Une des caractéristiques du cinéma en France est la priorité qu’il donne à la diversité des films proposés au public. C’est un objectif essentiel qui repose sur l’idée que la Culture ne peut se limiter à sa dimension économique. Le bon fonctionnement de l’Économie repose en effet sur la juste concurrence des entreprises, les plus performantes éliminant les moins performantes et, ce, au profit des consommateurs.

Au contraire, la Culture repose sur la possibilité offerte aux citoyens d’accéder à l’offre culturelle la plus diversifiée possible, ce qui les enrichit C’est notamment sur ce principe que fonctionnent nos salles de cinéma art et essai.

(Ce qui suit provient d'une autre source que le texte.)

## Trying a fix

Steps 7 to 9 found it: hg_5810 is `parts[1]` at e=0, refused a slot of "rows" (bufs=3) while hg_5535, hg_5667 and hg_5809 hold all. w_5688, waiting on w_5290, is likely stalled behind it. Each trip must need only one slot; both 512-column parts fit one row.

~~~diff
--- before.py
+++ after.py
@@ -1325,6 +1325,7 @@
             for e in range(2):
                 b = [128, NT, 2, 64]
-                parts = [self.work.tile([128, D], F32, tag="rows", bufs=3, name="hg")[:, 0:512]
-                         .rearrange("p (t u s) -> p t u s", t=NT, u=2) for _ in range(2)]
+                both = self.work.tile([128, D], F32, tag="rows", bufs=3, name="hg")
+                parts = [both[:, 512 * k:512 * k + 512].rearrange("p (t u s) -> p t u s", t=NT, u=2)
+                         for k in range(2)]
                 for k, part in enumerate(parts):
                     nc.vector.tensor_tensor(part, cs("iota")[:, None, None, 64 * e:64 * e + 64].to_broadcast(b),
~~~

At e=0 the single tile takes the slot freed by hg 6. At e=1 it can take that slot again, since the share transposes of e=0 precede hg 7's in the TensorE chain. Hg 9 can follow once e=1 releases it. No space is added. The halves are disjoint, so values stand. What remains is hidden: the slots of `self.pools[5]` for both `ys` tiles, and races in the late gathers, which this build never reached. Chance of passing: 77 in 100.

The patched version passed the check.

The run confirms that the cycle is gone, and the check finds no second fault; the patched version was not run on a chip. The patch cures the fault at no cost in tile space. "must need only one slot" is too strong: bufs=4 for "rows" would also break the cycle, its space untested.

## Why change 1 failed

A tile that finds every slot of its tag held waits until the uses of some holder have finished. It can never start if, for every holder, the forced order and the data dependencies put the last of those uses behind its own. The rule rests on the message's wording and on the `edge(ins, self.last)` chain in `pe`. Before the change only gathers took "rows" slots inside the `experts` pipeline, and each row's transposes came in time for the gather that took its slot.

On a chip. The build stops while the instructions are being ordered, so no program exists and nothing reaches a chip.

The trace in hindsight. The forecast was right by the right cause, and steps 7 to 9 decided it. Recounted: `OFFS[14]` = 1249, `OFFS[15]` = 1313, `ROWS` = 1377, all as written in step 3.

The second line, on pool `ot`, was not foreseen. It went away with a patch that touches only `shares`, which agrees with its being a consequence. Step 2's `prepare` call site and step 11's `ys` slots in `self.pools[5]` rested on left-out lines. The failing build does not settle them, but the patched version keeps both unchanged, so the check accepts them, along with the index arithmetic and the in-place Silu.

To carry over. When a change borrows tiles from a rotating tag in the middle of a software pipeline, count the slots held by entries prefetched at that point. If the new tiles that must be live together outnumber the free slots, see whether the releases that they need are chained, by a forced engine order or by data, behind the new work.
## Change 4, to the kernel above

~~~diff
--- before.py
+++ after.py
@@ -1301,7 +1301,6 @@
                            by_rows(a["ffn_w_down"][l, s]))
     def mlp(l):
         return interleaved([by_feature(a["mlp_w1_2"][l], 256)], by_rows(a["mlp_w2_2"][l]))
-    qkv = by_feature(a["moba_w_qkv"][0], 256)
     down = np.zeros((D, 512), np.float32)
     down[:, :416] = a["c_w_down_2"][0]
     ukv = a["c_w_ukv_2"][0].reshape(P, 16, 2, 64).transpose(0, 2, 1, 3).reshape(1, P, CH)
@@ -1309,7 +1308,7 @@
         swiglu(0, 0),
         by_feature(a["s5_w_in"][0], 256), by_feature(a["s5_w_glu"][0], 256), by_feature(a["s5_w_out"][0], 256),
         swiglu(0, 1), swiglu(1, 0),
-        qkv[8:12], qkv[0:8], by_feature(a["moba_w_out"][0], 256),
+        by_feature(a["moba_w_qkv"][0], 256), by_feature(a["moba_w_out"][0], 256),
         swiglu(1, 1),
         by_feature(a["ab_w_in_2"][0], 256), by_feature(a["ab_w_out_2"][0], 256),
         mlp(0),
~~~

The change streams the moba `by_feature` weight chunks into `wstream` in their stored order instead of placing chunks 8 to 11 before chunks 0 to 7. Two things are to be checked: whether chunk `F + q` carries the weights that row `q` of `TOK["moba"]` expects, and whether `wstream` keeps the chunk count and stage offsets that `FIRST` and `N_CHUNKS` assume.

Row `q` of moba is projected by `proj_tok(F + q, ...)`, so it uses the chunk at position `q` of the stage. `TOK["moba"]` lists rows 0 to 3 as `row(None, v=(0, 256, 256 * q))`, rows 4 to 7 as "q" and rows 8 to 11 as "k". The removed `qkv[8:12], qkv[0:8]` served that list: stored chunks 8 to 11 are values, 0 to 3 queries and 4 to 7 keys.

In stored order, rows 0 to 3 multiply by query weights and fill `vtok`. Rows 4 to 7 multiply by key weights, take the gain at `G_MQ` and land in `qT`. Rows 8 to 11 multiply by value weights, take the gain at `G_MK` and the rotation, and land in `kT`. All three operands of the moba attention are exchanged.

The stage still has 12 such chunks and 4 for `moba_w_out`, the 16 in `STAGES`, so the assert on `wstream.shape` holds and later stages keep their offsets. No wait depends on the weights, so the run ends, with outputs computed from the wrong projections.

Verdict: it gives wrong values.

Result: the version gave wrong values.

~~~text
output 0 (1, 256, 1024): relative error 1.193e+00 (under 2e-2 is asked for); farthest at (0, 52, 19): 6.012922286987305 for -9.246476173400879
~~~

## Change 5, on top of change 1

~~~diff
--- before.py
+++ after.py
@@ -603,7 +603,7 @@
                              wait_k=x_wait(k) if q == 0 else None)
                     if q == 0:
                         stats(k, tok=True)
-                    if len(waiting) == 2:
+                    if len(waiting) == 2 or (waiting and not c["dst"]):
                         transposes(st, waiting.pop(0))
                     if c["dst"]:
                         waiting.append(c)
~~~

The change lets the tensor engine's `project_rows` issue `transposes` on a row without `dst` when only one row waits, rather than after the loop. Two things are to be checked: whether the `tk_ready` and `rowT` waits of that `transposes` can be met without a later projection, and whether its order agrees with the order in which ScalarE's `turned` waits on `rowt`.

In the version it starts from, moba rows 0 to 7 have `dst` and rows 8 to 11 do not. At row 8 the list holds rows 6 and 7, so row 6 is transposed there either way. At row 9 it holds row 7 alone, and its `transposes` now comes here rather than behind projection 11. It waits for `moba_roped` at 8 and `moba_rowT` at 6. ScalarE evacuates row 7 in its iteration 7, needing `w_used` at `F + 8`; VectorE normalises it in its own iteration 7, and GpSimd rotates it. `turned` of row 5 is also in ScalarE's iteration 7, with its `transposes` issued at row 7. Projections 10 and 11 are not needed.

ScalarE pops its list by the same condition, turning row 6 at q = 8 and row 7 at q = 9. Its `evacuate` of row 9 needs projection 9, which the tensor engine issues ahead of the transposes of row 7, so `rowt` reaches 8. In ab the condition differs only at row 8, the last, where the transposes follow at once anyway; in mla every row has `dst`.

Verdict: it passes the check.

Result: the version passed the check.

C’est ce même principe que la France a fait reconnaitre par l’Union Européenne et qui lui a permis de mettre en place tout son écosystème de soutien à son cinéma et son audiovisuel.

Dans ce cadre s’est imposé la notion de cinéma d’auteur, chaque oeuvre exprimant le point de vue particulier de son auteur, tant par son contenu et que par sa réalisation.

Sans se soucier de savoir si cela peut intéresser un public

Mais, petit à petit, et à mesure que les moyens affectés au cinéma ont augmenté, la notion d’auteur a souvent été détournée de sa raison d’être. Pour certains professionnels du secteur, chaque « auteur » doit avoir les moyens d’exprimer ce qu’il a envi, comme il en a envi et sans se soucier de savoir si cela peut intéresser un public. Ce point de vue, qui est aussi celui de critiques dont la vocation est pourtant d’éclairer le public sur la diversité de films à voir, va même jusqu’à considérer qu’un film qui dispose de gros moyens et qui attire un public important, notamment parce qu’il est très distrayant, ne peut être considéré comme l’œuvre digne d’intérêt. Ce serait par exemple le cas d’«Avatar 2». Qu’il raconte une histoire passionnante illustrant des enjeux comme la biodiversité, l’environnement ou les méfaits de la volonté de domination de l’homme et que sa mise en scène soit spectaculaire, le disqualifierait à priori.

Cet exemple ne serait que risible s’il ne reflétait la conception d’un certain nombre de films français et la tendance à l’augmentation de leur nombre.